Problem to work on
Below are some entries. Copy each line in them that holds "VectorE".

Records for this exercise
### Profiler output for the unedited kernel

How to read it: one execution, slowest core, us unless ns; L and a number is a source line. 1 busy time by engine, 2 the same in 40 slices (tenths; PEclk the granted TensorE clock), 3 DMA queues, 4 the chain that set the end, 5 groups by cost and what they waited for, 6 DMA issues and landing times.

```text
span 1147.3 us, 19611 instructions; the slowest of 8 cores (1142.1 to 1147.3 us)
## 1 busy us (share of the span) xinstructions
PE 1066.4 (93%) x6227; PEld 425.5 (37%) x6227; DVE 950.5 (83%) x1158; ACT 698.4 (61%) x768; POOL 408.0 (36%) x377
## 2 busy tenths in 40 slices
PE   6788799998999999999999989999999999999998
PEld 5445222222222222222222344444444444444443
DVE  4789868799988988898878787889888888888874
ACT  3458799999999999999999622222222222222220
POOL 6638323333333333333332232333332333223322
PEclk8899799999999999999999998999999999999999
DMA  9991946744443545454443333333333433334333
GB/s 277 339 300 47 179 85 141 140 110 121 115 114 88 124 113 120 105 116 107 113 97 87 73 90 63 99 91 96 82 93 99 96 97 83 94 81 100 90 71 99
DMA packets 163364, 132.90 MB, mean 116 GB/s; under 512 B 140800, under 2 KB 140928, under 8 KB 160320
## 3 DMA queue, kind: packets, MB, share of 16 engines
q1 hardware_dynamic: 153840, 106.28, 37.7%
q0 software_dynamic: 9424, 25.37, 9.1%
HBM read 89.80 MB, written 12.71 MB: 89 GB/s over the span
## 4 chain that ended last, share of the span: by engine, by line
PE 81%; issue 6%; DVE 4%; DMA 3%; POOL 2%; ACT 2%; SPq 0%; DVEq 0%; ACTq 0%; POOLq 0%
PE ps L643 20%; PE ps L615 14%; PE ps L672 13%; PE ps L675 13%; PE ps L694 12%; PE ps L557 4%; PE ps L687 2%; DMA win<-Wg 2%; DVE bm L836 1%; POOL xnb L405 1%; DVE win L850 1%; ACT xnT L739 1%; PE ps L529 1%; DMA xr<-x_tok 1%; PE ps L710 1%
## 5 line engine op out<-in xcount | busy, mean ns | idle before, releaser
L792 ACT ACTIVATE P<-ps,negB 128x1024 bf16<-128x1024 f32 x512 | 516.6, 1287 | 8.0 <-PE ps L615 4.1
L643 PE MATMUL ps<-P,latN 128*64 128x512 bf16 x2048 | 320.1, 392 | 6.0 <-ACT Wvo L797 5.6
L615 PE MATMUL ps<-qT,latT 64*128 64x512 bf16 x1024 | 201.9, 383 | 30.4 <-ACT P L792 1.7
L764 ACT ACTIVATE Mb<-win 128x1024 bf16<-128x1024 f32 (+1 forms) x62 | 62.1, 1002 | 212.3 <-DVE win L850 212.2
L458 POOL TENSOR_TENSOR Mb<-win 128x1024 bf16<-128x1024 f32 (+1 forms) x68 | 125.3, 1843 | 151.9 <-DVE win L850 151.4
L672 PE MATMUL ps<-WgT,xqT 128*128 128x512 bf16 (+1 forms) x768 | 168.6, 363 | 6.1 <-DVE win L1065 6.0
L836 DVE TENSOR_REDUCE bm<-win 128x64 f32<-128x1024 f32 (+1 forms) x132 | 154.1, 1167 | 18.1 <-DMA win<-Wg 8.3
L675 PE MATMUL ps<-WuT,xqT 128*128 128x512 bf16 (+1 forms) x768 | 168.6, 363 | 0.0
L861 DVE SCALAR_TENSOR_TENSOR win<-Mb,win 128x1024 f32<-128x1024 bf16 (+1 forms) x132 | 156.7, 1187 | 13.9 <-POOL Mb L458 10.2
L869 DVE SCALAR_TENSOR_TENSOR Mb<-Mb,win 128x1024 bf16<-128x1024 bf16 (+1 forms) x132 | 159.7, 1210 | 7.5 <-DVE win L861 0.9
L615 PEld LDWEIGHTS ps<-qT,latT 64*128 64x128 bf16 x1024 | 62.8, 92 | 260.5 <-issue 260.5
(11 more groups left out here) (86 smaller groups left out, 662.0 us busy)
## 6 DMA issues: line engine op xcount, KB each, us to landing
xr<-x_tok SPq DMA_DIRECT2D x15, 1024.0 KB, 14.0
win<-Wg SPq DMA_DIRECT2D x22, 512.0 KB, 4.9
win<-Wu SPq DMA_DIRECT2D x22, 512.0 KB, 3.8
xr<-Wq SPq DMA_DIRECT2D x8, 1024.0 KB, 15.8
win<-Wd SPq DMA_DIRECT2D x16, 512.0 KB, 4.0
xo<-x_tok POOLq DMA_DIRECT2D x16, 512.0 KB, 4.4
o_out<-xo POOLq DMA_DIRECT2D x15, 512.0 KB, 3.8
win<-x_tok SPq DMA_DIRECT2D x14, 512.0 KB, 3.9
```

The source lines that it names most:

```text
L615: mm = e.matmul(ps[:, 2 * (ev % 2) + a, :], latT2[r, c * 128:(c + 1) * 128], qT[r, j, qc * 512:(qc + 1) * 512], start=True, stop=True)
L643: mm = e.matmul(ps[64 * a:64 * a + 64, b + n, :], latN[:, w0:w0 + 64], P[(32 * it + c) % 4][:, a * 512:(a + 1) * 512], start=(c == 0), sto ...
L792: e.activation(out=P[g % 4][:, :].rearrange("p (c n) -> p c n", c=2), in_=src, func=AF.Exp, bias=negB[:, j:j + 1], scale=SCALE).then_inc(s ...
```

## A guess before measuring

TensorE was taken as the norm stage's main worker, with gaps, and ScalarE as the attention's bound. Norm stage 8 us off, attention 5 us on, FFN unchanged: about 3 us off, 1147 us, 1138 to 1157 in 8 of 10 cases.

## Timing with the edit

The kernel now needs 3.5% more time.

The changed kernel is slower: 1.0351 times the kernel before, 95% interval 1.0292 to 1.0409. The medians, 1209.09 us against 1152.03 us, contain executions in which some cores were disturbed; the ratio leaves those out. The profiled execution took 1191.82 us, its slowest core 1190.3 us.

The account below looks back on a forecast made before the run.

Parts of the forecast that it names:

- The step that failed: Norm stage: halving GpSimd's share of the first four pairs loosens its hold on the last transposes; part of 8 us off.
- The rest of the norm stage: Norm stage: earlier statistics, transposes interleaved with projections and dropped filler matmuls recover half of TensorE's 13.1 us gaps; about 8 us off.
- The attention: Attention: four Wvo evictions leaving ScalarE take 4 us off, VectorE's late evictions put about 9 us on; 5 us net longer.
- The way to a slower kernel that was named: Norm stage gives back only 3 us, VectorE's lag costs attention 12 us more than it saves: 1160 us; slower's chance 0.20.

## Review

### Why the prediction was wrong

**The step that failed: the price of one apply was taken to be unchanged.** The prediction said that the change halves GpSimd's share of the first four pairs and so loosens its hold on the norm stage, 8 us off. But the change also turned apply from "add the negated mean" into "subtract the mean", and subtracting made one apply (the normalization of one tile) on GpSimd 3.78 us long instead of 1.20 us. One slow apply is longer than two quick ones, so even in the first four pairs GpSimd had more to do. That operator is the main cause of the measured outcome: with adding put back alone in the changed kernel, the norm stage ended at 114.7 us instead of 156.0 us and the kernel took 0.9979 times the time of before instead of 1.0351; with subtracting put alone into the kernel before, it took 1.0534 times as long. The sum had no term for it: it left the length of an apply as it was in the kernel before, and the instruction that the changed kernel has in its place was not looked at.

Exercise solution
- The attention: Attention: four Wvo evictions leaving ScalarE take 4 us off, VectorE's late evictions put about 9 us on; 5 us net longer.
- The way to a slower kernel that was named: Norm stage gives back only 3 us, VectorE's lag costs attention 12 us more than it saves: 1160 us; slower's chance 0.20.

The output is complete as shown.